The other issues compound this:

No shared state between Lambda and EC2 bots. Each maintains its own view of reality, so they sometimes disagree about what’s happening.
No notifications for auto-shutdown. The server quietly stops after 60 minutes of inactivity, but Discord users only find out when they try to connect.
Redundant checks. Both bots independently verify server status. Same data, different timing, different results.

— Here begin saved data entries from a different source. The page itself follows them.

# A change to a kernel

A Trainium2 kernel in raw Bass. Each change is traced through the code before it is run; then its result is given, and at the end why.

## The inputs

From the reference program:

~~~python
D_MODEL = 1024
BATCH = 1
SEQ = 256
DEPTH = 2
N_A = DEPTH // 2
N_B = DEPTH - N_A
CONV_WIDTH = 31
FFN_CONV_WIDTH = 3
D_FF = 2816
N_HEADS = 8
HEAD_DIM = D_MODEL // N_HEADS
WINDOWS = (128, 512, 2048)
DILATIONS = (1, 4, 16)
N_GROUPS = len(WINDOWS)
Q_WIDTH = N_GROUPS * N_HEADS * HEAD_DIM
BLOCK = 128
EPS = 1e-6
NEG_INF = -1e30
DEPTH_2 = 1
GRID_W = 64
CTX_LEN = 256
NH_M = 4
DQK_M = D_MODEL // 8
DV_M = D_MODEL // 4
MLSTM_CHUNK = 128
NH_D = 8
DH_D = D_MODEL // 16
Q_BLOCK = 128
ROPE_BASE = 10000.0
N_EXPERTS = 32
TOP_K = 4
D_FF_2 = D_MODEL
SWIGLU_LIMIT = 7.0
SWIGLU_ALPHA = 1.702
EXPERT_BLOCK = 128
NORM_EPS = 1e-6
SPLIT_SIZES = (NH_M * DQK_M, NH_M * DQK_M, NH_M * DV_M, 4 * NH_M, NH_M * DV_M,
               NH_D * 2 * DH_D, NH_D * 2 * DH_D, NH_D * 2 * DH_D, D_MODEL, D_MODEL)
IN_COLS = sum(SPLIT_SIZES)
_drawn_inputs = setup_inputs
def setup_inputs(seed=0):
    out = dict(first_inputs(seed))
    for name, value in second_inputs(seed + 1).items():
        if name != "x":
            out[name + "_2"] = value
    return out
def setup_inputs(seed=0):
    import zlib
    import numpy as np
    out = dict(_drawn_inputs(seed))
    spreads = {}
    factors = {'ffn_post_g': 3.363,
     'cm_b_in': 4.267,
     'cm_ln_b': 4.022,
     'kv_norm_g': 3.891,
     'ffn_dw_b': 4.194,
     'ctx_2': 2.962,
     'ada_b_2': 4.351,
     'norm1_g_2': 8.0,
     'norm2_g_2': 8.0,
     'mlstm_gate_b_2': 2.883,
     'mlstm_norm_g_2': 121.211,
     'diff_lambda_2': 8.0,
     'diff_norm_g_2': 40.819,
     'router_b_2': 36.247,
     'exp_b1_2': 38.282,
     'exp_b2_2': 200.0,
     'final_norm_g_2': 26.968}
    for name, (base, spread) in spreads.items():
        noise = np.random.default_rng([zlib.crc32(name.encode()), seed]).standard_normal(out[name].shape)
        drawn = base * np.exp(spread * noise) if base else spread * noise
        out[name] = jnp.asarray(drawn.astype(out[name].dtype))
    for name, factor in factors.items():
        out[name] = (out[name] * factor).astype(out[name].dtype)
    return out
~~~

The worst part? I already had webhook infrastructure for some features. The backup script sends Discord notifications when backups complete. The whitelist system uses webhooks for approval flows. The pattern existed—I just never connected the dots.

What Event-Driven Would Actually Look Like

The alternative isn’t magic—it’s just inverting the responsibility. Instead of the bot asking “what’s the player count?” every 30 seconds, the server announces “player joined” when it happens.

# Instead of polling...
@tasks.loop(seconds=30)
async def update_status():
    players = await rcon_client.get_online_players()
    await update_presence(players['count'])

# ...parse server logs for state changes
def on_log_line(line):
    if "joined the game" in line:
        webhook_notify("player_joined", parse_player(line))
    elif "left the game" in line:
        webhook_notify("player_left", parse_player(line))

Here’s the kicker: my chat watcher already reads the server logs at 2-second intervals to bridge messages to Discord. It sees join/leave events scroll past—and ignores them. The infrastructure for instant status updates exists. I just never wired it up.

Why I’m Not Fixing It Yet

Here’s my honest assessment: polling works. Users rarely notice a 30-second delay in bot status. The system isn’t broken—it’s just inelegant.

The real question is opportunity cost. Refactoring five polling loops into an event-driven system means touching every bot feature, updating both Lambda and EC2 code, and testing all the edge cases. That’s a weekend project. I could spend that weekend adding features users actually request, like better backup management or mod support.

So I’m being strategic. The changes worth making now:

Auto-shutdown notifications (users actually complain about this—moderate effort, clear value)
A “server ready” event instead of polling RCON during startup (removes the “did it work?” uncertainty)

The full consolidation waits until I add a feature that forces it. I’m considering a “server starting” notification so players know when to connect. Building that on top of polling means adding a sixth timer. Building it event-driven means I finally have to fix the architecture.

Architecture Archaeology

AI assistants are remarkably good at this kind of excavation. I knew I had polling in multiple places. I didn’t know I had five polling loops with overlapping concerns and zero communication between them.

Sometimes the most valuable analysis isn’t “here’s how to fix it”—it’s “here’s what you actually built.” That map of accidental complexity, the list of what each component can and can’t see, the inventory of patterns I’d already established but never connected—that’s the insight worth preserving.

The bot still polls. But now I have an honest map of the debt and a clear trigger for when to pay it down.